When women's reproductive capacity is automatically considered
to override all their other capacities, the consequences are
social as well as individual. It makes us think of equality
in terms of wasted opportunities, not just for individuals,
but for society as a whole - and ours cannot afford to continue
this loss.
Just considering what women might achieve if encouraged to
explore their fullest self-expression (in addition to the
vast array of knowledge and skills they acquire through mothering),
is enough to support the view that they must play a full and
active role in the new self-governing Northern Ireland - and
that it will undoubtedly be impoverished if they don't.

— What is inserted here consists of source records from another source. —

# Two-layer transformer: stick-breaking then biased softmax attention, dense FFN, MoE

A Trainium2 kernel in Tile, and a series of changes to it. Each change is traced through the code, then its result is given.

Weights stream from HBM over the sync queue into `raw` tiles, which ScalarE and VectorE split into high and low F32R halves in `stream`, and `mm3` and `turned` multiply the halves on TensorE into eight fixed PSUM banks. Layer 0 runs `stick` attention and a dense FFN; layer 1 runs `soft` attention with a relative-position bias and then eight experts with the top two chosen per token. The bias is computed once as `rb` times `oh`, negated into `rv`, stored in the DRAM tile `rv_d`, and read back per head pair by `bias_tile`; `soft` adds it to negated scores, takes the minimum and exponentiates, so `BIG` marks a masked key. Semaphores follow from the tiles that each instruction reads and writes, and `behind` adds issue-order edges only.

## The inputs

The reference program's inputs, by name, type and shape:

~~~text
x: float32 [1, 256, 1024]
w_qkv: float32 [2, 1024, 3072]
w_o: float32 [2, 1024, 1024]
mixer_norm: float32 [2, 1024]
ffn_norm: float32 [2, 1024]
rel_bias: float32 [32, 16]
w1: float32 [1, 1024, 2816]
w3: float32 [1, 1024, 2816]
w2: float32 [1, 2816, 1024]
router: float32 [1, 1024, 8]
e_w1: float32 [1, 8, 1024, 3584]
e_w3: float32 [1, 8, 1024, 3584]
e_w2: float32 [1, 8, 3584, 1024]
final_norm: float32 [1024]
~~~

Needless to say, there are religious sensibilities at stake
here, but these are arguably being well enough considered
by the multitude of groups involved in the consultation and
drafting processes of the Bill of Rights. Art 10 of Human
Rights Act guarantees the freedom to express these views publicly
whatever stance is taken on reproductive rights. Otherwise,
it is unlikely that anyone will be forced to have - or perform
- an abortion here against their wishes. It is well known
that large numbers of Northern Irish women travel to Great
Britain every year to terminate pregnancies legally. Is it
necessary to require women to endure this financial, physical
and psychological burden in order to protect others' religious
beliefs? Is it offensive to treat these women as equal and
responsible moral citizens in deciding their own life path
- for which they ultimately are answerable? Unfortunately,
some will say it is, but the legal system does not have to
keep its force behind them.
The religious arguments traditionally put forward to preserve
the nineteenth century legal prohibition of abortion (it was
first prohibited by legislation in 1803) in Northern Ireland
are becoming increasingly irrelevant. They depend too much
upon 'the church and state' association, which has often been
the source of violent conflict here. Moreover, any attempt
to entrench a right to life for 'the unborn' should consider
the Republic of Ireland's current unworkable constitutional
position. It is simply not possible to honour the equal right
to life of a foetus and of its 'mother' when her life is endangered
by the pregnancy. However, what is needed in the Bill of Rights
is a commitment to ensuring a decent standard of life for
the children we already have and their mothers - for statistically
they are the poorest members of society.
With increasing prosperity, immigration and the return of
emigrants this is rapidly becoming a more secular and liberal
state. The changes this has brought are not merely demographic
and economic. They are also political - and not in the old,
worn out 'Troubles' sense of the word. Since women are participating
at higher levels and in greater numbers in public and economic
life, it is becoming more obvious that to continue controlling
their reproductive decision is incompatible with the ideals
of equal opportunity such as that espoused in the Good Friday
Agreement. It is a signal that women are only participating
in the new legal and social institutions because a chivalrous
patriarchal order has deigned to allow them - up to a point:
the biological one. Because of course, that is where 'Nature'
speaks for itself.
A serious commitment to equality in the forthcoming Bill of
Rights would make it no more natural, moral or necessary in
religious terms to prohibit abortion for women than it than
would be to ban heart surgery (or any other life saving or
prolonging treatment) for men. Justifications for an outright
ban on abortion from different sides of the old political
divide in Northern Ireland have one thing in common. They
do not see women as equal and fully participating members
of this society, nor do they appreciate the need for them
to become so in future. The Women's Coalition and other groups
however represent a more hopeful and positive vision for the
future of Northern Ireland - one which is not divided along
the sectarian lines which have kept us in a state of near
tribal warfare for over 30 years.
Women's groups and political organisations need to mobilise
on this issue now because they represent the only real experts
when it comes to the effects of regulating women's reproductive
capacities. It is time for the law to reflect the fact that
reproductive freedom is essential to women's substantive equality.